A ordem de análise do recorte temático dos artigos se deu primeiro pelos resumos, com caráter eliminatório. Nas situações geradoras de dúvida sobre a inclusão do manuscrito para análise, as investigadoras leram o texto integralmente e a decisão de inclusão ou exclusão se deu por consenso. Os artigos foram importados e organizados por meio do gerenciador de referências Zotero, e a revisão sistemática foi conduzida com base na adaptação da metodologia Preferred Reporting Items for Systematic Reviews and Meta-Analyses - PRISMA (Moher & Tsertsvadze, 2006), que consiste em uma série de diretrizes e engloba uma lista de verificação de itens sobre os principais pontos de análise do material coletado.

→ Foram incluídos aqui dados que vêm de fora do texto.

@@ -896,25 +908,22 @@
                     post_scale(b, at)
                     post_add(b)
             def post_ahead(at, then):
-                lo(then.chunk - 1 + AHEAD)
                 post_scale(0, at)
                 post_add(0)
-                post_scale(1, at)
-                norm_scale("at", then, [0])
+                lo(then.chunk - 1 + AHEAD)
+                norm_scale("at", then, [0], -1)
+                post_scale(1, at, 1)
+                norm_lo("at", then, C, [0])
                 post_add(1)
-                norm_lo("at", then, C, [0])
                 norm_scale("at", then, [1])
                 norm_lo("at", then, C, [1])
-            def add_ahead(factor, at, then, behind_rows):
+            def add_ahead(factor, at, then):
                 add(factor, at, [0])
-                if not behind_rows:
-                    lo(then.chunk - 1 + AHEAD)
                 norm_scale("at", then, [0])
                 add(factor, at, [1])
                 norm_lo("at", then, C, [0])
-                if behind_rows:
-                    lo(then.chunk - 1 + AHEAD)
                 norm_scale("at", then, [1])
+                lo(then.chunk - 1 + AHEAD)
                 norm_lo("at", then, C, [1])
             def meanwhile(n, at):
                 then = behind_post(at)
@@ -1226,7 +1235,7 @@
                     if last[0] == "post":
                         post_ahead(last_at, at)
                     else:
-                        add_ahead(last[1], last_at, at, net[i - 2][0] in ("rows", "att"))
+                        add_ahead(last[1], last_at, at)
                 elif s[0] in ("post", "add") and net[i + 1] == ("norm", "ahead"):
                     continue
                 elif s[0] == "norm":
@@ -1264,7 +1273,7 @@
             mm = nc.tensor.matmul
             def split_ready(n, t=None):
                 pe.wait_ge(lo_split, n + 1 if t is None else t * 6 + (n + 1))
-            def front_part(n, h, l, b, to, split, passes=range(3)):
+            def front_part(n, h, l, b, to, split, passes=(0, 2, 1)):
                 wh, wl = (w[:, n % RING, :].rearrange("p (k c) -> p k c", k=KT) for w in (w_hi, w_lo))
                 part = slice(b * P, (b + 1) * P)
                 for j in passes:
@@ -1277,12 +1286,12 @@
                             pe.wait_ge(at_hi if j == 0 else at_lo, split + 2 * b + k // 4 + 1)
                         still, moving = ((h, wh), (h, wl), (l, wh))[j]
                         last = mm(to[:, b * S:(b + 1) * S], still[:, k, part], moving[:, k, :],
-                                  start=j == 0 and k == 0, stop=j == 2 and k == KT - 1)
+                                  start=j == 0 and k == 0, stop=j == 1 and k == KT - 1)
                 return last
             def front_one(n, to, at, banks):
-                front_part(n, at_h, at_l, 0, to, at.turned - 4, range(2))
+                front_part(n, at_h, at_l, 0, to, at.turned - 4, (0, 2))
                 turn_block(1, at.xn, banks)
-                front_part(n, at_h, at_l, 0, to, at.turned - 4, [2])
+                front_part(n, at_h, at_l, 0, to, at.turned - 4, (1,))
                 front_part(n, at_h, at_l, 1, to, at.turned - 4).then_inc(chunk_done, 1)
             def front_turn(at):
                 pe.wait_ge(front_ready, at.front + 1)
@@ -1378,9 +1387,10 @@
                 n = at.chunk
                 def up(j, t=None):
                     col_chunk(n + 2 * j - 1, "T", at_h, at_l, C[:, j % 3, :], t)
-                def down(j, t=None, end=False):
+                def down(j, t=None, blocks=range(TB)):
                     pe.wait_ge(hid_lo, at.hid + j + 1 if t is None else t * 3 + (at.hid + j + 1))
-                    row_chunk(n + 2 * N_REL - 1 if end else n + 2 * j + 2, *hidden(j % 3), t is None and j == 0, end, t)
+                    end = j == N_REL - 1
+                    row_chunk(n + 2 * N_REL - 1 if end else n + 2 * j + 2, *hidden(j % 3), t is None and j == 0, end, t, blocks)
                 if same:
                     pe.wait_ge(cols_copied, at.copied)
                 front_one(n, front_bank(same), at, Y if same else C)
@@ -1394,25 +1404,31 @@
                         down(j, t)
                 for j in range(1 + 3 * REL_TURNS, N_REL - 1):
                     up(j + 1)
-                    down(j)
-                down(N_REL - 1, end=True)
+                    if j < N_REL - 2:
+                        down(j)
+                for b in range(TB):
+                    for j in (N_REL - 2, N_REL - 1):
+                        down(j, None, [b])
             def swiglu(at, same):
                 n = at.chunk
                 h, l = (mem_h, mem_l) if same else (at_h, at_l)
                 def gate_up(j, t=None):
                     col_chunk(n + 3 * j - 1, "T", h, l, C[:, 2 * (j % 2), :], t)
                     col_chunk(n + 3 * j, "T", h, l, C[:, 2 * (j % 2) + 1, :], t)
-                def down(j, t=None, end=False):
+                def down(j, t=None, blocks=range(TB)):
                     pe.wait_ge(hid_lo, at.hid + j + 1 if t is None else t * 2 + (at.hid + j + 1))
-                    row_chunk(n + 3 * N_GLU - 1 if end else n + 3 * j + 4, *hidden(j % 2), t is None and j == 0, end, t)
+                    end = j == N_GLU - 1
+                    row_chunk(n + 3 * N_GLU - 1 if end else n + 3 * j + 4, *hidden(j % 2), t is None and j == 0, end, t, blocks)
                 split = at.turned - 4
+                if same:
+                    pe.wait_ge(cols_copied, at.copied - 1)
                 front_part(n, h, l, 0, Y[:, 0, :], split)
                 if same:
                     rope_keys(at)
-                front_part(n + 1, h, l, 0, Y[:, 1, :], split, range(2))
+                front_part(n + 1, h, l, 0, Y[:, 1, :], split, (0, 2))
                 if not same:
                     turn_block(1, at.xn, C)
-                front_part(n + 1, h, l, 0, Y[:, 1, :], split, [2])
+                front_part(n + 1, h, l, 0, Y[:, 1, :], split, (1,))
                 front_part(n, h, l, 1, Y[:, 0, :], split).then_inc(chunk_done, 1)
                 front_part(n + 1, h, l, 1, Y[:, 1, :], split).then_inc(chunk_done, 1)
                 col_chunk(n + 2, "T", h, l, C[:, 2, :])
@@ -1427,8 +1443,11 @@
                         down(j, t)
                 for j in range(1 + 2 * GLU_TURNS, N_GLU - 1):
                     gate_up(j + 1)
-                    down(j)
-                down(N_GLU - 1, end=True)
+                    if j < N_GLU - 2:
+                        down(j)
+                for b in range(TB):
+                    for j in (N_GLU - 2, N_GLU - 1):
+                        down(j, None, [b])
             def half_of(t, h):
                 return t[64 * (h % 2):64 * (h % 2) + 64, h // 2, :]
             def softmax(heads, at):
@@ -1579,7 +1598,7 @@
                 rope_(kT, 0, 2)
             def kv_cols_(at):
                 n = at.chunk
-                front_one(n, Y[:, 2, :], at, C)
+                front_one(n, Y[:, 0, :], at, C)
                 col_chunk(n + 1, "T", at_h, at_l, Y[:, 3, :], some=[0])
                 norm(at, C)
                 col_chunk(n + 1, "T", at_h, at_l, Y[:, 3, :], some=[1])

Os dados foram analisados, inicialmente, por meio das características gerais dos artigos: ano de publicação, amostra, país onde foram realizados, delineamento metodológico e instrumentos adotados pelos pesquisadores. Posteriormente, os resultados dos estudos foram discutidos criticamente e avaliados no que diz respeito à influência das variáveis em pauta da dinâmica das famílias divorciadas, buscando contemplar implicações para os campos teórico e prático.
Resultados
Conforme evidenciado na Figura 1 (apresentada logo após a sessão de referências), foram encontradas 404 publicações, das quais 160 foram excluídas por duplicidade, restando 244 resumos lidos. Na amostra final, oito estudos abordaram o construto envolvimento parental e nove trataram do construto coparentalidade. Após a leitura dos artigos na íntegra, todas as pesquisas sobre práticas parentais anteriormente identificadas (n = 3) foram eliminadas por utilizar amostras de pais de crianças com 6 anos ou mais, ou seja, fora do escopo delimitado.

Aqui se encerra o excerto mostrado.